Total natural gas sales were 45.2 bcm (1.60 tcf) in 2008, 42.0 bcm (1.48 tcf) in 2007 and 40.2 bcm (1.42 tcf) in 2006. The 8% increase from 2007 to 2008 in gas volumes sold was mainly due to increased entitlement gas sales, but this was partly offset by a net decrease in StatoilHydro third party sales volumes. Third party gas is mainly used for portfolio balancing and optimisation and trading purposes. The increase in entitlement sales volumes mainly relates to higher production from the NCS in addition to the first full year of production from Shah Deniz, Azerbaijan.
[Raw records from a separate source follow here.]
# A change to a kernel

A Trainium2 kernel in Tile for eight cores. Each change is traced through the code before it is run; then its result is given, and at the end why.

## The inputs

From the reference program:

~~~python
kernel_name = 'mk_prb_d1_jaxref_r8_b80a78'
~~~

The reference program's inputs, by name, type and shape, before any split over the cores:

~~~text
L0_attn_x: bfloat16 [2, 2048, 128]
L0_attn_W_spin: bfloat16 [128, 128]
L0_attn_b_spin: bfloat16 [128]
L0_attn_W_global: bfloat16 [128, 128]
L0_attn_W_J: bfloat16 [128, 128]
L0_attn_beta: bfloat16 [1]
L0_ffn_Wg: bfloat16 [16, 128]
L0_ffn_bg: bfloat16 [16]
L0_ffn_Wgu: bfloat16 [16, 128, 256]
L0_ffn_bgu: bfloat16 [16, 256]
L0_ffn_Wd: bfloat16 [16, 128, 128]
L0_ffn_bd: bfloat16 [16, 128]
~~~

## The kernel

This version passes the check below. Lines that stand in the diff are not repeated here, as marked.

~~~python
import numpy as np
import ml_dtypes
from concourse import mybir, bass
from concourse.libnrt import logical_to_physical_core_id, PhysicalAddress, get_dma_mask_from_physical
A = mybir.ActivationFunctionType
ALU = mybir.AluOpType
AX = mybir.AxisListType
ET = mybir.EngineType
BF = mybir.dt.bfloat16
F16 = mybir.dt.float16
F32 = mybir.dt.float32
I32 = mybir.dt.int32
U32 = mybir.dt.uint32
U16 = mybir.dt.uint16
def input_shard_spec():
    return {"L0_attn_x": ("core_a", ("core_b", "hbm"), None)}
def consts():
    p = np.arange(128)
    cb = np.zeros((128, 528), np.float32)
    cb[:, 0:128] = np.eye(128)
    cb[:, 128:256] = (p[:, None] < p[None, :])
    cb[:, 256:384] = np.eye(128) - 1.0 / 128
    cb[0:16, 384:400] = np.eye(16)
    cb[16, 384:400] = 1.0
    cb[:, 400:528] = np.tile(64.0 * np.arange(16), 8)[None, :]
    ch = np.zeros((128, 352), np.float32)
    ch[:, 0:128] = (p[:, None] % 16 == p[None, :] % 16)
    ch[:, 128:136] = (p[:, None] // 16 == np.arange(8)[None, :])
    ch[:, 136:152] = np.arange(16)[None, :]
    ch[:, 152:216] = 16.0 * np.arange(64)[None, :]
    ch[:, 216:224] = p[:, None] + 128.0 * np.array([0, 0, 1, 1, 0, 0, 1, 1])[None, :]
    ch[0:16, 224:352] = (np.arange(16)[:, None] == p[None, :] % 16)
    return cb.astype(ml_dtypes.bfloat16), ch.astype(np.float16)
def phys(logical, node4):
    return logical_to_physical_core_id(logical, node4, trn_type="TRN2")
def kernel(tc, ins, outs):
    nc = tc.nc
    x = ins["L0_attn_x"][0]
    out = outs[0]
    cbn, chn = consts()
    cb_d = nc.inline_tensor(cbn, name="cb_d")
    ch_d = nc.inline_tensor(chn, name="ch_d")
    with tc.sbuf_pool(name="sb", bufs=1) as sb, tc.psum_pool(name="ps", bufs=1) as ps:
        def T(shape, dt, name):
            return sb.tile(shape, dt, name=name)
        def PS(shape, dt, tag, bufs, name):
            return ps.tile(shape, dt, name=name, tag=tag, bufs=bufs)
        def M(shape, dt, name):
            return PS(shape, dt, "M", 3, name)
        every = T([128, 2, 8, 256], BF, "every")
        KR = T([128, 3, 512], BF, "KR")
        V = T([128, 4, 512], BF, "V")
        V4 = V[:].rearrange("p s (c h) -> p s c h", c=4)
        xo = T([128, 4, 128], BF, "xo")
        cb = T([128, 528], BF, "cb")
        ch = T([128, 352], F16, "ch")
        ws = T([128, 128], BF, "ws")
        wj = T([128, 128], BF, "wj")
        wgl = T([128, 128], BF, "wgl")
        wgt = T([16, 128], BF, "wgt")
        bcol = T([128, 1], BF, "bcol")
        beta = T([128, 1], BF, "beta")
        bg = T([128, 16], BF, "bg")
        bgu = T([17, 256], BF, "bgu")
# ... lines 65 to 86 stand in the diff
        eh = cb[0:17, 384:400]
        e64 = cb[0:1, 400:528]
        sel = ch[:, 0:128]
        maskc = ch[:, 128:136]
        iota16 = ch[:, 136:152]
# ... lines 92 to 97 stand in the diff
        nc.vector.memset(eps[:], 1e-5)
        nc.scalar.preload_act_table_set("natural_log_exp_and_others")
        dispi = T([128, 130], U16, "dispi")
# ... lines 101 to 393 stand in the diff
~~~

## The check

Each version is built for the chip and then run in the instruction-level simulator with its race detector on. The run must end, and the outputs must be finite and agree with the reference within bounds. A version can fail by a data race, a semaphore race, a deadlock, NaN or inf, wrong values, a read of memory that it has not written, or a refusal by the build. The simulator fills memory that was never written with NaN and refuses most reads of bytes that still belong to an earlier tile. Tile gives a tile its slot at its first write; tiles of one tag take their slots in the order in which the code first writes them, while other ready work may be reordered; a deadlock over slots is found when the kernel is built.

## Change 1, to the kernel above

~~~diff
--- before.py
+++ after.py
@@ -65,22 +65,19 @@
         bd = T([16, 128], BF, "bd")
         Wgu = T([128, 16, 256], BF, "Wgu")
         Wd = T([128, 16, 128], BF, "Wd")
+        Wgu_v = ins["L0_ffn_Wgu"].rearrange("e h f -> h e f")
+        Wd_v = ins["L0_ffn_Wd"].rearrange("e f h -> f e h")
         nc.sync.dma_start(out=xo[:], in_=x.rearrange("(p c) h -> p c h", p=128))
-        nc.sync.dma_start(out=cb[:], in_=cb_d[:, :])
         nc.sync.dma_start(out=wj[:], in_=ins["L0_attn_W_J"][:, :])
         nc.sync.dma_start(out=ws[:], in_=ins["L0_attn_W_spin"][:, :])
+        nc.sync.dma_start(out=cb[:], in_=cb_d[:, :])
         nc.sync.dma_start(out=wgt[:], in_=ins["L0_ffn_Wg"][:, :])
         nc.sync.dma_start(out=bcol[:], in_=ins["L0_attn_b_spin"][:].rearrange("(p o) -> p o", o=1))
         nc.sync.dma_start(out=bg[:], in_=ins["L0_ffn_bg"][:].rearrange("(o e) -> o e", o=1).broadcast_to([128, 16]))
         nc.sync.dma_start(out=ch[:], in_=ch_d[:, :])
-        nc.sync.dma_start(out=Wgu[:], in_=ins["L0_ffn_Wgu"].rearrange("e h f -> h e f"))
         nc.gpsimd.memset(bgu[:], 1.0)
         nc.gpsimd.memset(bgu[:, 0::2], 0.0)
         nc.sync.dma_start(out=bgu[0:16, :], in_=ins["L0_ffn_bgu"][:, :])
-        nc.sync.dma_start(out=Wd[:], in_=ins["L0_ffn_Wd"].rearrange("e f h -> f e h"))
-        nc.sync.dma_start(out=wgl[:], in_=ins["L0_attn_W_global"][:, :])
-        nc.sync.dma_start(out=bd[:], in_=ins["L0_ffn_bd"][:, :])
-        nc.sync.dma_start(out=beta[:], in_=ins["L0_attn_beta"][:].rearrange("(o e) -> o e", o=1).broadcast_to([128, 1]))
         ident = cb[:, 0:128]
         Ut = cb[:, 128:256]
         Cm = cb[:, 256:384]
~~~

Of the total natural gas sales in 2008, 39.3 bcm (1.39 tcf) was entitlement gas, including 1.4 bcm (0.05 tcf) of gas from Shah Deniz in Azerbaijan and 0.9 bcm (0.03 tcf) from the Gulf of Mexico, while 2.6 bcm (0.92 tcf) was the SDFI's share of US piped gas.
The 4% increase from 2006 to 2007 in gas volumes sold was mainly due to increased third-party gas sales, but this was partly offset by a net decrease in StatoilHydro entitlement sales volumes. The decrease in entitlement sales volumes was mainly related to production problems on Kvitebjørn throughout 2007.
The weighted average gas price for our sales was NOK 2.40 per scm in 2008, compared to NOK 1.66 per scm in 2007, an increase of 45%. The increase in price from 2007 to 2008 was mainly due to an increase in prices for oil products (such as gasoil and fuel oil) and other competing energy sources, as well as higher gas prices on the National Balancing Point (NBP) in the UK. The sales of natural gas from In Salah are reported by the International Exploration & Production business area. The weighted average price is only available from 2007.